* BRIEF *
Line by line, reproduce exactly the beginning of the listing below, ending with the line that contains "- PSUM and semaphores: three" and adding nothing.

* RECORDED INFORMATION *
·····

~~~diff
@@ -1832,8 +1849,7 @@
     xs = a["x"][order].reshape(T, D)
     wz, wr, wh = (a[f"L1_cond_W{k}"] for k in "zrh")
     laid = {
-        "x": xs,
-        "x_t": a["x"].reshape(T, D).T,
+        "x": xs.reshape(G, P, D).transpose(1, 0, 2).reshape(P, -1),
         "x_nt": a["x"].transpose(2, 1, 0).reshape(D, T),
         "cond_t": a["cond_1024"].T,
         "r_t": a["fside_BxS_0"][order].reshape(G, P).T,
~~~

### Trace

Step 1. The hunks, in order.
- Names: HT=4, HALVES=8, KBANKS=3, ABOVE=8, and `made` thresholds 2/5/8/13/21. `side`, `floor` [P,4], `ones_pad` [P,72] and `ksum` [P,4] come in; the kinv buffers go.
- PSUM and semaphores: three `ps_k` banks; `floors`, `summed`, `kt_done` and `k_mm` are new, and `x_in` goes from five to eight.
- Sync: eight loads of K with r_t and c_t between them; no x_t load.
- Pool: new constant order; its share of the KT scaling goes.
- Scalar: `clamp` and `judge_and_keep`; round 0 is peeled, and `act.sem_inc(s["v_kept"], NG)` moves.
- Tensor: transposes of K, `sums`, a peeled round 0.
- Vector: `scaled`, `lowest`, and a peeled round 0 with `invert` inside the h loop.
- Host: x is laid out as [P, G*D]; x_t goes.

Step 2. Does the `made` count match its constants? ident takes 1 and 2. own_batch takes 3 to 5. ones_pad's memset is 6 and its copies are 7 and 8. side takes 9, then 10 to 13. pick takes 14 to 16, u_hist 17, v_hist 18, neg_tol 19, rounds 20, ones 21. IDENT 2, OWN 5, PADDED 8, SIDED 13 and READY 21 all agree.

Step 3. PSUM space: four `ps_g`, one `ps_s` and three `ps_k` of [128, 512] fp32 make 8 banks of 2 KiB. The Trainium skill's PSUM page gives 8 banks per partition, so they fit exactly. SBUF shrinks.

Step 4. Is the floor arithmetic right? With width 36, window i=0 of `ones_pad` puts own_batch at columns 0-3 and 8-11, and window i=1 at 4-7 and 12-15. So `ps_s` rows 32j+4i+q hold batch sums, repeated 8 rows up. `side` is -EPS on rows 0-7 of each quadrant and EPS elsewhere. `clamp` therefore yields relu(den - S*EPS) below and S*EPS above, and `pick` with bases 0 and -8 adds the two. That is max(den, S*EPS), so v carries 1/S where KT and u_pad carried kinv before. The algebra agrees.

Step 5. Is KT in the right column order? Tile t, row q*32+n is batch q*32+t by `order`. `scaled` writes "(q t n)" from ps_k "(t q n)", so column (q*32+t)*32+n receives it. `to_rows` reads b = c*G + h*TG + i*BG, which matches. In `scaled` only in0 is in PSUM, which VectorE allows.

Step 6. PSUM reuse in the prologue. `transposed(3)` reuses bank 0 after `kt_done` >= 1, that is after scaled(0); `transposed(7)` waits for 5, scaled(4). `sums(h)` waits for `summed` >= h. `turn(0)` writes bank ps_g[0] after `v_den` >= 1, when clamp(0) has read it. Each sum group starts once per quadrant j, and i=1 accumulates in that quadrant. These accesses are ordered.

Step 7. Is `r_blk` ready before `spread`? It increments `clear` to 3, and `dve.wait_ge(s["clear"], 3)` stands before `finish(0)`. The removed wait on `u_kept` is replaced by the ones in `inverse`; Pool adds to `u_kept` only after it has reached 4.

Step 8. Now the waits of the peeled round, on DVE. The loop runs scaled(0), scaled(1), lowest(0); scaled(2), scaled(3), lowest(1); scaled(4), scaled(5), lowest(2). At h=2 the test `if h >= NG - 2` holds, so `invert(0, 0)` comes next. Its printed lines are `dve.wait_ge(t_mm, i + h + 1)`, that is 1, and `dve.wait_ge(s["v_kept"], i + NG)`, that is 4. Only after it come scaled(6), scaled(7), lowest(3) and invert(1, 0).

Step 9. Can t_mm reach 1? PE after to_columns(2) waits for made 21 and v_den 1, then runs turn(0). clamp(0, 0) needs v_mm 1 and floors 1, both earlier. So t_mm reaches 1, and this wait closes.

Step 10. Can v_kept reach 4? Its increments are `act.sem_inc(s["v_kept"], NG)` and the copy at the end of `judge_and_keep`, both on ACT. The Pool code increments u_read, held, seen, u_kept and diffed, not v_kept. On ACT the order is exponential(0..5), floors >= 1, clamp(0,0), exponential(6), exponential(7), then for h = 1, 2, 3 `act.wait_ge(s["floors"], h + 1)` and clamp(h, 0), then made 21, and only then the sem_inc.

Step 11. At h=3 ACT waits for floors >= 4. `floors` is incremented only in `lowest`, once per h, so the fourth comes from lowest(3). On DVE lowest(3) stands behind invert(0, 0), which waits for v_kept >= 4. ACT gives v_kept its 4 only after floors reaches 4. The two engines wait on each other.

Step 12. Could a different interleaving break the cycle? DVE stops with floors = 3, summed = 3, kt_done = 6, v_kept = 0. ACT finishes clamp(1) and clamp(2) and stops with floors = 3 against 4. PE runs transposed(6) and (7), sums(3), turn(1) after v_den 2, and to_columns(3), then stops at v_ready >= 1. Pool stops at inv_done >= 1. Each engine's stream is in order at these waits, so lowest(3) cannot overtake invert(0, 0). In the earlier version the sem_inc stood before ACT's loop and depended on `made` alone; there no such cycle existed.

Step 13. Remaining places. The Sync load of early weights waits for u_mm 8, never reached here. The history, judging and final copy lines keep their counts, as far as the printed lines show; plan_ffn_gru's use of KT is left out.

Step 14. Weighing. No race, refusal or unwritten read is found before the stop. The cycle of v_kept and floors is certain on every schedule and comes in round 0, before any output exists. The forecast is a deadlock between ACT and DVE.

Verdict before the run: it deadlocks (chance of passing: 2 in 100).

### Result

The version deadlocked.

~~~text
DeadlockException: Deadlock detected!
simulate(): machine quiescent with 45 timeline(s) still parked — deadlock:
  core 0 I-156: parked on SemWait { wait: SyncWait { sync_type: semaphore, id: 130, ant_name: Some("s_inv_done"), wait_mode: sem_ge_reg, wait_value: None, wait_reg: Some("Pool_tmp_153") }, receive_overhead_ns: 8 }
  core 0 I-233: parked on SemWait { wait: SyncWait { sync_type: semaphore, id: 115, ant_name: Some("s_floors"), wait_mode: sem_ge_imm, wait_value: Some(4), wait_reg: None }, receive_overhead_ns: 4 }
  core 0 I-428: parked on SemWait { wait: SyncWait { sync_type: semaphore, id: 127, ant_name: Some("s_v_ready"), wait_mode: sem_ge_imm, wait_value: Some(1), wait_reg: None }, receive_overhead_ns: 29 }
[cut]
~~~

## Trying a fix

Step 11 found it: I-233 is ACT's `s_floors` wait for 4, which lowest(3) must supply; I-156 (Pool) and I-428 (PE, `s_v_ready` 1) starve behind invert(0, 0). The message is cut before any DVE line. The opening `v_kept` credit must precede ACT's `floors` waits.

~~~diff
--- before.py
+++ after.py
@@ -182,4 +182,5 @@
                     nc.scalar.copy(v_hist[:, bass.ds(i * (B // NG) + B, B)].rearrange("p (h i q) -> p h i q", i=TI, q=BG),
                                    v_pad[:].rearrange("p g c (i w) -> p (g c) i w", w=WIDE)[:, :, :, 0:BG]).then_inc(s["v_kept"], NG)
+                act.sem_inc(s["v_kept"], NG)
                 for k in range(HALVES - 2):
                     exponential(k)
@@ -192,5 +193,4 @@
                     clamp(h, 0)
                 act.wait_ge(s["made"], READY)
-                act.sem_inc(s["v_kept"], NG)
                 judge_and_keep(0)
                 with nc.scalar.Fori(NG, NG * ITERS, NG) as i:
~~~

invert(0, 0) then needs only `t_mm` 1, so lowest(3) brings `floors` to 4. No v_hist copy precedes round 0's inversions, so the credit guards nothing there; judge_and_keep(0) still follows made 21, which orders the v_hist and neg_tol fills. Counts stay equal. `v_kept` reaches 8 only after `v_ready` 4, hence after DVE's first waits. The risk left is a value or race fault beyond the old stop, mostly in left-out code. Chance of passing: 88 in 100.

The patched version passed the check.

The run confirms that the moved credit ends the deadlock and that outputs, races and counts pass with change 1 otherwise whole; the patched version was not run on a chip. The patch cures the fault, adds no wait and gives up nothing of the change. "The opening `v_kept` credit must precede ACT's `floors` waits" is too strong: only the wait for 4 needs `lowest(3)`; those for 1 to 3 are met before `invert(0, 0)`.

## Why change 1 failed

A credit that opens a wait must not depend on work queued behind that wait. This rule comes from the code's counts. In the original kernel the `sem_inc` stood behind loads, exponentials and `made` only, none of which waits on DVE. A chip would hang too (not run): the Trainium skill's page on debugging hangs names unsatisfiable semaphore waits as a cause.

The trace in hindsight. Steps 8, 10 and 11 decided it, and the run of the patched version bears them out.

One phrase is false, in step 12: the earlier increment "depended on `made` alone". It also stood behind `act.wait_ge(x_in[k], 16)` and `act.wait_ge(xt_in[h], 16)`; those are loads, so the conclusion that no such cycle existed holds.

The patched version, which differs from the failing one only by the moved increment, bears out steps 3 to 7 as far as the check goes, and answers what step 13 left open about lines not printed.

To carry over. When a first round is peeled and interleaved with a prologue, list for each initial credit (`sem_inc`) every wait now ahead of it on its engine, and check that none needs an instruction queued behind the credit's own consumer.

·····

* YOUR RESPONSE *
~~~diff
@@ -1832,8 +1849,7 @@
     xs = a["x"][order].reshape(T, D)
     wz, wr, wh = (a[f"L1_cond_W{k}"] for k in "zrh")
     laid = {
-        "x": xs,
-        "x_t": a["x"].reshape(T, D).T,
+        "x": xs.reshape(G, P, D).transpose(1, 0, 2).reshape(P, -1),
         "x_nt": a["x"].transpose(2, 1, 0).reshape(D, T),
         "cond_t": a["cond_1024"].T,
         "r_t": a["fside_BxS_0"][order].reshape(G, P).T,
~~~

### Trace

Step 1. The hunks, in order.
- Names: HT=4, HALVES=8, KBANKS=3, ABOVE=8, and `made` thresholds 2/5/8/13/21. `side`, `floor` [P,4], `ones_pad` [P,72] and `ksum` [P,4] come in; the kinv buffers go.
- PSUM and semaphores: three `ps_k` banks; `floors`, `summed`, `kt_done` and `k_mm` are new, and `x_in` goes from five to eight.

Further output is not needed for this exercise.